L’énergie a été l’un des premiers secteurs pour lequel le mot a été mobilisé comme enjeu collectif. Fondée en 2001, l’association négaWatt l’emploie pour désigner une stratégie de réduction de la consommation d’énergie dans le cadre de la transition écologique. Ce mot sera davantage utilisé dans la presse après la signature de l’Accord de Paris en 2015 pour qualifier une modération de la production et de la consommation.
Depuis le discours du président de la République du 14 juillet 2022 s’est produit un glissement sémantique, le mot désignant une justification pour gérer la crise énergétique liée à la guerre en Ukraine. Il s’agit maintenant de modérer l’usage de l’énergie en raison d’une crise et l’objectif initial, protéger le vivant, est mis de côté dans les discours… temporairement, on l’espère. Cette sobriété est contrainte (on doit désormais chauffer à 19 degrés Celsius nos maisons), alors qu’adopter un mode de vie sobre évoquait une façon de repenser sa façon de vivre et de lui trouver du sens.

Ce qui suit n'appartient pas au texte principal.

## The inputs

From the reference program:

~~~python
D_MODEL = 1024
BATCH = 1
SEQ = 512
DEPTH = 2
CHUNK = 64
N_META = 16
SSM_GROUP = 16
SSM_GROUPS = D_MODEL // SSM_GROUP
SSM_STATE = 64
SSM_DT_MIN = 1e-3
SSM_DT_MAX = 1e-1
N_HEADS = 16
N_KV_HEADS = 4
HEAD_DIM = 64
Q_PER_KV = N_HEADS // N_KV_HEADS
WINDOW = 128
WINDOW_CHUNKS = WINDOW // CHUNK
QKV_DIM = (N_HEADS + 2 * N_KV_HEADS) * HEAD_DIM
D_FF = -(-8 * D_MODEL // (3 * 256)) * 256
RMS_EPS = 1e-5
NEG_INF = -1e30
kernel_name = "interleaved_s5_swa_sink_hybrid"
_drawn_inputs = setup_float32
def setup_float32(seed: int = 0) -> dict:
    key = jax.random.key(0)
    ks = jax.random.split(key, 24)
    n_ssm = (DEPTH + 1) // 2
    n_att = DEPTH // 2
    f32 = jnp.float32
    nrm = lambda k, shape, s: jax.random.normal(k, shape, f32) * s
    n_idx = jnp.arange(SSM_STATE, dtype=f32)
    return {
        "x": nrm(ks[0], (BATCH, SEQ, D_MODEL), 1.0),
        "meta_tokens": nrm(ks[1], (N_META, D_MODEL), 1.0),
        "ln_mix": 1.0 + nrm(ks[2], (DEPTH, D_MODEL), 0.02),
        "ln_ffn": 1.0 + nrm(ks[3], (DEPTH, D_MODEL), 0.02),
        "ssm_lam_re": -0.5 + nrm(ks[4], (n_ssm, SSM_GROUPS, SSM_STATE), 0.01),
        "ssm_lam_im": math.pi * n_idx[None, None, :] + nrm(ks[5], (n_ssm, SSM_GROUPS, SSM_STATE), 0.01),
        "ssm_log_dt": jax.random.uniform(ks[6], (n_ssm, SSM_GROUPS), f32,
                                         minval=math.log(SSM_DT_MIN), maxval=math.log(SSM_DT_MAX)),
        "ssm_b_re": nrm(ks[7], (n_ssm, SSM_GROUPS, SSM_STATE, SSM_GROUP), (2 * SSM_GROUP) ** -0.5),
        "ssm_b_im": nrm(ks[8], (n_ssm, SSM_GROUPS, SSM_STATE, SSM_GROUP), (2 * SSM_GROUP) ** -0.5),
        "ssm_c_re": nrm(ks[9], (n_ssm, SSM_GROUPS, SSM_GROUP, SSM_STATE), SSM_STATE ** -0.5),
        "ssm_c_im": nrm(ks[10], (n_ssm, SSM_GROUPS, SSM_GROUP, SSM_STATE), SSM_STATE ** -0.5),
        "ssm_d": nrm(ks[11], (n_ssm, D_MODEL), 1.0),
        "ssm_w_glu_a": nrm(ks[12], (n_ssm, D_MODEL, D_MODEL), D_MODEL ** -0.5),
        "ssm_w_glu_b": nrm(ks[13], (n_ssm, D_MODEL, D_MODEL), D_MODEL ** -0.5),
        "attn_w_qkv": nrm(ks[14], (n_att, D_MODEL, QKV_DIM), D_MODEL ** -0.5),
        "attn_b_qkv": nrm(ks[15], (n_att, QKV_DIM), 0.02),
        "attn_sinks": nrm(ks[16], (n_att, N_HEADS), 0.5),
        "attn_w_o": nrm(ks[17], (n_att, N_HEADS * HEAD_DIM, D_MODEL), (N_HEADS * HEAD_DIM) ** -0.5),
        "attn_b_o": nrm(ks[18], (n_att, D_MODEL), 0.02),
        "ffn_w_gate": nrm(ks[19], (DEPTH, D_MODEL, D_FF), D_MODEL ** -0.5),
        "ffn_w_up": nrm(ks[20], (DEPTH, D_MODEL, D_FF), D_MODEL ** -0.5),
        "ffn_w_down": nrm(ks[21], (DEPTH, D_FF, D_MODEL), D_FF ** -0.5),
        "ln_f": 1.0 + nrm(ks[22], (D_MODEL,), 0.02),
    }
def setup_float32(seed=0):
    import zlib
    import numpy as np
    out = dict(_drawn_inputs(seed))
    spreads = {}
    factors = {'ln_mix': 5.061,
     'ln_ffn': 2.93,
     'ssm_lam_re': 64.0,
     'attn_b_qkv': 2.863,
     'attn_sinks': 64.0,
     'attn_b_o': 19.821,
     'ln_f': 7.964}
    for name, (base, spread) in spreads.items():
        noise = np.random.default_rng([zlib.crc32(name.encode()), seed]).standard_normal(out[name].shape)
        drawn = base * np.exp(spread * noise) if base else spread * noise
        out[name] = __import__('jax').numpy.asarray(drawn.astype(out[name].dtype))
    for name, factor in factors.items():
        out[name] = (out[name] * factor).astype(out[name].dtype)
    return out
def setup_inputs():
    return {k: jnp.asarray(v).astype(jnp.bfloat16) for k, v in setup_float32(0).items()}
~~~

Finalement, quelle définition retenir de la sobriété ? C’est un mode de vie, une façon d’être qui repose sur la modération de la production et de la consommation de biens et de services afin de limiter les conséquences négatives des activités humaines sur le vivant. Il ne s’agit pas tant de ne plus faire, par exemple ne plus partir en vacances, que de faire différemment – partir en vacances en Europe en train, par exemple. La sobriété est transversale à un ensemble de secteurs, que ce soit les bâtiments (les isoler pour utiliser moins d’énergie, mais aussi adapter le nombre de mètres carrés au nombre d’habitants) ; les terri toires (prévoir des pistes cyclables ou installer des panneaux solaires pour chauffer des bâtiments publics) ; l’alimentation, ce qui nécessite de repenser les modèles agricoles ; la mobi lité (privilégier celle dite douce plutôt que les véhicules motorisés) ; le numérique en adoptant des écogestes, le plus important étant de limiter le renouvellement des appareils électroniques, ou encore de diminuer la consommation de biens et de services.